Mom finally shook herself from her trance and looked to me in the center of the living room. "We had no idea where you were, Everly. You weren't answering our calls or texts."

I looked between them, an emotionless laugh breaking passed my chapped lips.

"So you guys decide to care now? Or were you just worried it'd just add to the list of things you feel guilty for if I didn't come back home?"

"We love you, Evie." Mom said, standing. The action was so quick that she nearly fell face first into the carpet at my feet, and likely would have if Dad hadn't reached out to steady her. "I. . .I can't lose you too."
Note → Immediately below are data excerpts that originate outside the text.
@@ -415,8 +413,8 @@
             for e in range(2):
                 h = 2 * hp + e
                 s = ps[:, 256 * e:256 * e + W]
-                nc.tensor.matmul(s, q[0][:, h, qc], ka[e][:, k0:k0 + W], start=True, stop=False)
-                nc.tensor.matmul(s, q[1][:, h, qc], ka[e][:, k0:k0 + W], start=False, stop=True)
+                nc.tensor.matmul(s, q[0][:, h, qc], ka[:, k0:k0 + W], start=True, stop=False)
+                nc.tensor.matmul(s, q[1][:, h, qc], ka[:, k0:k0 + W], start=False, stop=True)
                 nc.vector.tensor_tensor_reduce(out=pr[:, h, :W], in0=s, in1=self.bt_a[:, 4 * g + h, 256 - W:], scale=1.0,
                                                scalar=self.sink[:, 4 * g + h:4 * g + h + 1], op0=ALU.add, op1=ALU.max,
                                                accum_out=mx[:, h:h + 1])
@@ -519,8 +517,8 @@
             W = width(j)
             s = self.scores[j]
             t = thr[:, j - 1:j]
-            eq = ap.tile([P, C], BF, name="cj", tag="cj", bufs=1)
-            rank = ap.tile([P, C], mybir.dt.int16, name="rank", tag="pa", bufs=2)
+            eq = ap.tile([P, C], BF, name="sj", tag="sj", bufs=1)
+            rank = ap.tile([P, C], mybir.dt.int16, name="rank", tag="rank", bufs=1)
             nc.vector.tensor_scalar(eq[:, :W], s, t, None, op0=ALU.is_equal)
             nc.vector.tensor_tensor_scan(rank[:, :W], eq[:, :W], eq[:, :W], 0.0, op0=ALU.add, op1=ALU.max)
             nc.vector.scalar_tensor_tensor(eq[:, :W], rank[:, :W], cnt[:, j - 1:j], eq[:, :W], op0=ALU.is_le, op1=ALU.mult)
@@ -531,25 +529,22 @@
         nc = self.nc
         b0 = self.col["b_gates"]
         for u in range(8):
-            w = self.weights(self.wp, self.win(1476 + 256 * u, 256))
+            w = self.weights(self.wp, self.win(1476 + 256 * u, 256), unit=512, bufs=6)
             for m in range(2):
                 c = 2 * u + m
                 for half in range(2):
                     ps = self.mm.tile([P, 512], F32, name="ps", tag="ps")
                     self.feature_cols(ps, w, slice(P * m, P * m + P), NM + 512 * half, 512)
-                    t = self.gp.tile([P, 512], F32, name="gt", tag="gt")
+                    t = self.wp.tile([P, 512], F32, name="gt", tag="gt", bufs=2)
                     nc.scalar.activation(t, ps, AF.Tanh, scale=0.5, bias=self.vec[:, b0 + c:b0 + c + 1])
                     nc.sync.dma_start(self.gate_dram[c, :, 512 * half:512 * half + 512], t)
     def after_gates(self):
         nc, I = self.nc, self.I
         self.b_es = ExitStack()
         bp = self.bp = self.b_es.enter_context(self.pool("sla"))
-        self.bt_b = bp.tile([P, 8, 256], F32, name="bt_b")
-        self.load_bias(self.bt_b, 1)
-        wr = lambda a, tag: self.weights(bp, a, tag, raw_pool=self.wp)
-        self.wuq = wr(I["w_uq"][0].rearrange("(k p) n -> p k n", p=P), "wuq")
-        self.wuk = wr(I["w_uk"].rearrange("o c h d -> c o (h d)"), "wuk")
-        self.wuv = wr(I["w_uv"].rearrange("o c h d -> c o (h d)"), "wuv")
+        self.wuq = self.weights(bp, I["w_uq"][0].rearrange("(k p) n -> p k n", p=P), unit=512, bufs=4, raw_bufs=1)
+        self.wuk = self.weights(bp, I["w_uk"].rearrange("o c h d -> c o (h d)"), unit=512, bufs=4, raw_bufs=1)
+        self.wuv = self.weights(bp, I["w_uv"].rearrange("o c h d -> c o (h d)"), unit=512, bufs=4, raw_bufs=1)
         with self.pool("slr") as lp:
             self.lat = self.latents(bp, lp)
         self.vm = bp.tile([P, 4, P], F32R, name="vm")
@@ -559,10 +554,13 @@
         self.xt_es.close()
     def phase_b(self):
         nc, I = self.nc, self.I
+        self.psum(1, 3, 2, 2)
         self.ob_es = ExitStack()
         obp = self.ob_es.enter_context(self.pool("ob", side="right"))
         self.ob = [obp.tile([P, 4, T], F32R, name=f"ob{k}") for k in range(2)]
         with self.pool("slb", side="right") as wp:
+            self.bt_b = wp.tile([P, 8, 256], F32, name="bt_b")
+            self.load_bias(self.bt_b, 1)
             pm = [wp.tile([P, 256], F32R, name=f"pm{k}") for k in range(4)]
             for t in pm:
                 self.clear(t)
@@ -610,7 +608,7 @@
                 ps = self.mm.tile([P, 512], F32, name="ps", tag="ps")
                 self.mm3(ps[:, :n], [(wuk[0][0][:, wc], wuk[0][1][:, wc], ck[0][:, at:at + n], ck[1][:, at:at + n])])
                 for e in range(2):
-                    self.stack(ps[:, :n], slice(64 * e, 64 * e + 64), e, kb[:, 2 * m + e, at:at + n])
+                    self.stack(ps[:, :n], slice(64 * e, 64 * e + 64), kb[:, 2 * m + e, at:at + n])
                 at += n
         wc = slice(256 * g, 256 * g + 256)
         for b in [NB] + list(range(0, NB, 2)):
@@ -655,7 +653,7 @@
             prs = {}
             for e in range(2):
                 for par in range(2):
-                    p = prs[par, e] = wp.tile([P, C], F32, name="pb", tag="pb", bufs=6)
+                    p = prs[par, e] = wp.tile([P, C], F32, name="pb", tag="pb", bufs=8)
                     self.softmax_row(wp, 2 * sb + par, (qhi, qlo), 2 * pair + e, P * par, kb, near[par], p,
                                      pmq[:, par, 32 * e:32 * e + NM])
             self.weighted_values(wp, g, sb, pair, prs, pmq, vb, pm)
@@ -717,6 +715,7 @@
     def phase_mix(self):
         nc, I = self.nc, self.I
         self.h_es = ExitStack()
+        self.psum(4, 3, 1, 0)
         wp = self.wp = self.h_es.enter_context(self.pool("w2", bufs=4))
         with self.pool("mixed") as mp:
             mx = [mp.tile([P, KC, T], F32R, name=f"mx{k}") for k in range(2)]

I crossed my arms over my chest, tears stinging my eyes as I watched her body tremble under my father's touch. A once incredible strong woman that would work double shifts and still manage to be up and ready to get us to school was crumbling before me.
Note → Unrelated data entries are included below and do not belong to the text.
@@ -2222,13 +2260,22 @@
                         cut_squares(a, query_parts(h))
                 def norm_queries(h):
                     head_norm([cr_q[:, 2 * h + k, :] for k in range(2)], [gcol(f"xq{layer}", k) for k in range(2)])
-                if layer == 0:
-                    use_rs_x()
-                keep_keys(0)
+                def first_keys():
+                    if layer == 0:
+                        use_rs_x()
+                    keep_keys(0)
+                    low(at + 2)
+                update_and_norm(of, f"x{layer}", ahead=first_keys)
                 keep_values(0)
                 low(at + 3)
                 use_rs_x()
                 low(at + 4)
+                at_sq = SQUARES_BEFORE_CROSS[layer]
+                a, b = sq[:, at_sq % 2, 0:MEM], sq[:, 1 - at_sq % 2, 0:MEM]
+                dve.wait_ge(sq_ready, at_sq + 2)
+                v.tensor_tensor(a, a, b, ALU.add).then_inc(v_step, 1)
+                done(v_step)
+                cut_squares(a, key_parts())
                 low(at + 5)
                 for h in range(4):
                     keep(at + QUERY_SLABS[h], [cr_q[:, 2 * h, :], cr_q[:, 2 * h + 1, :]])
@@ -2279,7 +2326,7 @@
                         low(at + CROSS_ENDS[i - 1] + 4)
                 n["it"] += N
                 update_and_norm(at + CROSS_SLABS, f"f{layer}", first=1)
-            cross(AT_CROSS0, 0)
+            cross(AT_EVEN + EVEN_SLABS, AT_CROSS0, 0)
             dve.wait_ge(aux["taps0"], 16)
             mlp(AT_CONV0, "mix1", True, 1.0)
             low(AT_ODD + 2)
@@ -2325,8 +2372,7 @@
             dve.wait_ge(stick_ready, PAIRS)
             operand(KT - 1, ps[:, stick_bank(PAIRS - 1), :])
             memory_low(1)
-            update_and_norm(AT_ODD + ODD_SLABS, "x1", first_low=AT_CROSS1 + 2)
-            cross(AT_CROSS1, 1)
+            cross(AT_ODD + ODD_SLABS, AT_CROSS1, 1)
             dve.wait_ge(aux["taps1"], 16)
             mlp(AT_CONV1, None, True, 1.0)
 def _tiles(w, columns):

"Since you obviously haven't come to the outstanding conclusion because you've been so caught up in babying a murderer, you lost me a long time ago, Mom." I took a step froward, closing the distance between myself and my parents. "And I think deep down you know it too. I think you felt it the moment I forced myself out of that school, clinging on to life. I wasn't your daughter, not anymore. I was just the shell of the girl I used to be."

My mom averted her gaze to the carpet. "Everly, honey—"
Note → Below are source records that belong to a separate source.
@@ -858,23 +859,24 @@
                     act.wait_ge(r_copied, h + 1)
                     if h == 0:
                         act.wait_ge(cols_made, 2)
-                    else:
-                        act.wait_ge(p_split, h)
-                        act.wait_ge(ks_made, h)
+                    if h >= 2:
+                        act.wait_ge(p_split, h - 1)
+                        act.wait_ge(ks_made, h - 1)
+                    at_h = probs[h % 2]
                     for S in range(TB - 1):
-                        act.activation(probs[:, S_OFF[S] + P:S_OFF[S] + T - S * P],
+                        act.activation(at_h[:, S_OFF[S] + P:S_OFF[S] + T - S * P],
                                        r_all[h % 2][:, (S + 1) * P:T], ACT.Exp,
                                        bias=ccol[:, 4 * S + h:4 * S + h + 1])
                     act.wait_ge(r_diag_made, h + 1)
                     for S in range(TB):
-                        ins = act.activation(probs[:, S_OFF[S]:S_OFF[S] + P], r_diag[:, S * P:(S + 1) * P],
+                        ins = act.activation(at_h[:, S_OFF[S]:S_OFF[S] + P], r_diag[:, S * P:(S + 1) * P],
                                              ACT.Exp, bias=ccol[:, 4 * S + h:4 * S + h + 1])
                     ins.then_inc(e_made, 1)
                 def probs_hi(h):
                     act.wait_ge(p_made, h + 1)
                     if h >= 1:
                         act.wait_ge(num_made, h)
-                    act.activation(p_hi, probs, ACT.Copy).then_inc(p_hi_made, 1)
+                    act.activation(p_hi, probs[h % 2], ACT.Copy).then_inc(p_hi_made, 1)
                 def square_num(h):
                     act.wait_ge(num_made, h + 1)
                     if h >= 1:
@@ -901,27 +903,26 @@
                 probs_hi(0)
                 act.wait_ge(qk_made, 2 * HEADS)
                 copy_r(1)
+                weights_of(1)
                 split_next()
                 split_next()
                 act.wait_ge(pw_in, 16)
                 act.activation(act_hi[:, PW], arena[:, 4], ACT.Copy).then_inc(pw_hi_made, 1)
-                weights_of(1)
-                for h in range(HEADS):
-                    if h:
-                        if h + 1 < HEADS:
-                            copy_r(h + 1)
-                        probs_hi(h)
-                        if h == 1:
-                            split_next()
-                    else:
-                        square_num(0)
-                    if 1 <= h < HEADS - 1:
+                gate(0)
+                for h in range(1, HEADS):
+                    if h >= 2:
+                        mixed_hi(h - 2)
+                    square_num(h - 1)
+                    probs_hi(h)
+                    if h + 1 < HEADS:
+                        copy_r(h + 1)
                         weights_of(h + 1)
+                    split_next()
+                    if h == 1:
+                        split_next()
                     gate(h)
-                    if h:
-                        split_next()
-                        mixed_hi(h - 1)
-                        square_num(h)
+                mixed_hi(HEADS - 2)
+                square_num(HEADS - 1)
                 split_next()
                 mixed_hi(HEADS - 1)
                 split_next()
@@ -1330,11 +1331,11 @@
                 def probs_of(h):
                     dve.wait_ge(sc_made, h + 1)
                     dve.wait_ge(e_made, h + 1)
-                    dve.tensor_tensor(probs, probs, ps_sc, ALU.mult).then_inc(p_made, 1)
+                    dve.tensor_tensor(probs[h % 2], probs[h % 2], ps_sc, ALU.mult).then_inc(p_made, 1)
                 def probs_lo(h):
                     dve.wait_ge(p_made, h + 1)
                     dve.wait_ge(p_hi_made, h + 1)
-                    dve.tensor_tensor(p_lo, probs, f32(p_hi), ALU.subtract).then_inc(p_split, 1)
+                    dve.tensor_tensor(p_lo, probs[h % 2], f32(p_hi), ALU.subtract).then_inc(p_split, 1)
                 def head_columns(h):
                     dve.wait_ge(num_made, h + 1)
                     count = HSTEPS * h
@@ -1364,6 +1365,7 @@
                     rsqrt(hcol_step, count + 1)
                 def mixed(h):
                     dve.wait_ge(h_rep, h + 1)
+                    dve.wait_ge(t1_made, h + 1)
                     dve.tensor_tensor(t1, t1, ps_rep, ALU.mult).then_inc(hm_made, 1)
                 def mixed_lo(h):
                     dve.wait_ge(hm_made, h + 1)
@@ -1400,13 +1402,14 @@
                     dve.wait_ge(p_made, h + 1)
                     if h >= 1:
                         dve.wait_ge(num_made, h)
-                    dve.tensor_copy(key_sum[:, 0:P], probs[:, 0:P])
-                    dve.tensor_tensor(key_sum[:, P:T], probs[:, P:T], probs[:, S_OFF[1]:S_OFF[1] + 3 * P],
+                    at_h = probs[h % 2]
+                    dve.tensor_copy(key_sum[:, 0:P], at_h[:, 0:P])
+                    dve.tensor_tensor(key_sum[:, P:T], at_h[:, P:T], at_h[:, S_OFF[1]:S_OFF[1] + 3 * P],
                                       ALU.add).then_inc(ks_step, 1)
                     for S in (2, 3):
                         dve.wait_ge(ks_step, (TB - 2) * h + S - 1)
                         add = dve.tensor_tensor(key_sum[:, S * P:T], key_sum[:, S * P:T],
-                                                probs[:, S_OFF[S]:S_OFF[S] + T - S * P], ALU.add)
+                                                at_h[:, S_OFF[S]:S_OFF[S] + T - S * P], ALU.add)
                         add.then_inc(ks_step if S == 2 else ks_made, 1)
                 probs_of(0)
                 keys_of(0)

"Do you know who did this to me, Mom? Do you?" my voice rose with every word that escaped me. "Your precious son. He beat me, he shot me, he traumatized the ever-living shit out of me, but you choose to still parent him over the child that's still here, right in front of you."

She opened her mouth once more, attempting to respond, but I pointed my finger at her accusingly and interrupted before she could get a word out.

"I know it would have been easier for the both of you if I'd died that day. You wouldn't have to pretend everything is okay, you wouldn't have to parent this. . . this zombie I've become. You would be able to go play Mommy Dearest to Clark without feeling any remorse or guilt. You would be free."

Dad cleared his throat and looked at me with guilt entering his eyes. "You know that's not true, Evie."

"Don't even get me started on you, Dad! No, you didn't force Clark's hand in the decision he made, but you sure as hell didn't make him a better man. Everywhere he went, every step he took, he had to look over his shoulder for your fist." I shouted. "You want the cold, hard truth? You're right. You did have a part in what Frankie and Clark did. So did I. So did half the school! There is no speculation anymore if we knew he'd do what he did, if he showed signs, but come on, Dad. We aren't oblivious, as much as we try to act like we are. Deep down we knew something wasn't right with him and we were just too afraid to admit it to ourselves."

Mom had fallen into another one of her breakdowns in Dad's arms, and every word that left me had his face growing a deeper shade of red.

"That is enough, Everly Hope!" he snapped through his teeth.

I ignored his comment and pressed my index finger against my chest, "In case either of you were wondering, I wish I died that day too. The entire week I laid in that hospital room in agonizing pain, both mental and physical, I prayed to God and begged him to take me too. To free me from the horror I was living through every moment of every fucking day. I thought that with time I'd get better, that maybe by the grace of God that I'd wake up one day and be ok. But I'm not. I'm not okay! I'm not progressing! I'm not getting better! I still can't eat or sleep or breathe right. I get flashbacks every day of that day, I see Miles' brains all over the tile every time I shut my eyes. And I hear the screams. Oh, the screams I hear, the pleas for help. I just want it to stop!"